Researchers from the genomics arm of the University of Padua’s CRIBI Biotechnology Center have developed a web-based platform, dubbed QueryOR, that helps users annotate variant data from human exome sequencing projects to identify likely disease-causing genes.
QueryOR’s developers presented the tool during a poster session at Cold Spring Harbor Laboratory’s Personal Genomes & Medical Genomics meeting held last month.
Usually, “when you do exome or whole-genome analysis you find so many different SNPs,” some of which aren’t present in reference genomes, Alessandro Vezzi, team leader of CRIBI’s functional genomics group and one of QueryOR’s developers, told BioInform. “The question is how to make sense of all the data,” he said.
QueryOR uses information from public resources like the Single Nucleotide Polymorphism Database and Ensembl to associate genetic variations with the pathology or phenotype being studied. It also links to external resources such as the Variant Effect Predictor, which provides the SIFT and PolyPhen scores for each variant.
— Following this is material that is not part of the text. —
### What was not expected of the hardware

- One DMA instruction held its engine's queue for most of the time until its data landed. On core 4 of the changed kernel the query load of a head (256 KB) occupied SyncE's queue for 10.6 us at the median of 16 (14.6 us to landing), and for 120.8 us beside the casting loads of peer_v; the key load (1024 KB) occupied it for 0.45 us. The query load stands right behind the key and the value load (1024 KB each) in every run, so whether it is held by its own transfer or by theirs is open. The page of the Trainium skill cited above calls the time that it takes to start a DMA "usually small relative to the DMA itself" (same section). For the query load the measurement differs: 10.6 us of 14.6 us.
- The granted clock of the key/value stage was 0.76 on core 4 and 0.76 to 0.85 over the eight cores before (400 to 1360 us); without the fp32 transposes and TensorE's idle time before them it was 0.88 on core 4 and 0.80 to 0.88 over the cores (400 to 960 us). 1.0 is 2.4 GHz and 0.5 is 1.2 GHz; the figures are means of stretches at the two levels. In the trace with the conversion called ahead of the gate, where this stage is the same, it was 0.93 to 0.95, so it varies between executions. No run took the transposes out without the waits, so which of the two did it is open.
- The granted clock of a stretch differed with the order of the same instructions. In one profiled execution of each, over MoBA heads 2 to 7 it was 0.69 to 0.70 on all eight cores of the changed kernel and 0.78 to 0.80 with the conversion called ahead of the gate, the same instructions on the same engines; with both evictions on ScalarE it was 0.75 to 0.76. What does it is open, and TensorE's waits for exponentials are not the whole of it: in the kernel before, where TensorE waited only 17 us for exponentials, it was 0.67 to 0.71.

Prior to using QueryOR, scientists doing genome or exome resequencing projects can use any software of their choice to perform basic mapping steps and to call variants, Claudio Forcato, a doctoral student in agrobiotechnology at the University of Padua and co-developer of the platform, explained to BioInform.
Users then upload their VCF files to the QueryOR platform, select filtration criteria such as coverage, Phred score, or variant type, and then run advanced queries or cross-reference personal genomic data with disease ontologies and SNP frequencies, for example.
QueryOR returns results within a few hours, the developers said. It displays its findings in a matrix in which rows represent individual genes and columns represent the criteria selected in the previous steps.
These results include general information about the genes in question as well as a chart that provides the intron/exon structures of the gene transcripts along with the positions of the variants along the transcript.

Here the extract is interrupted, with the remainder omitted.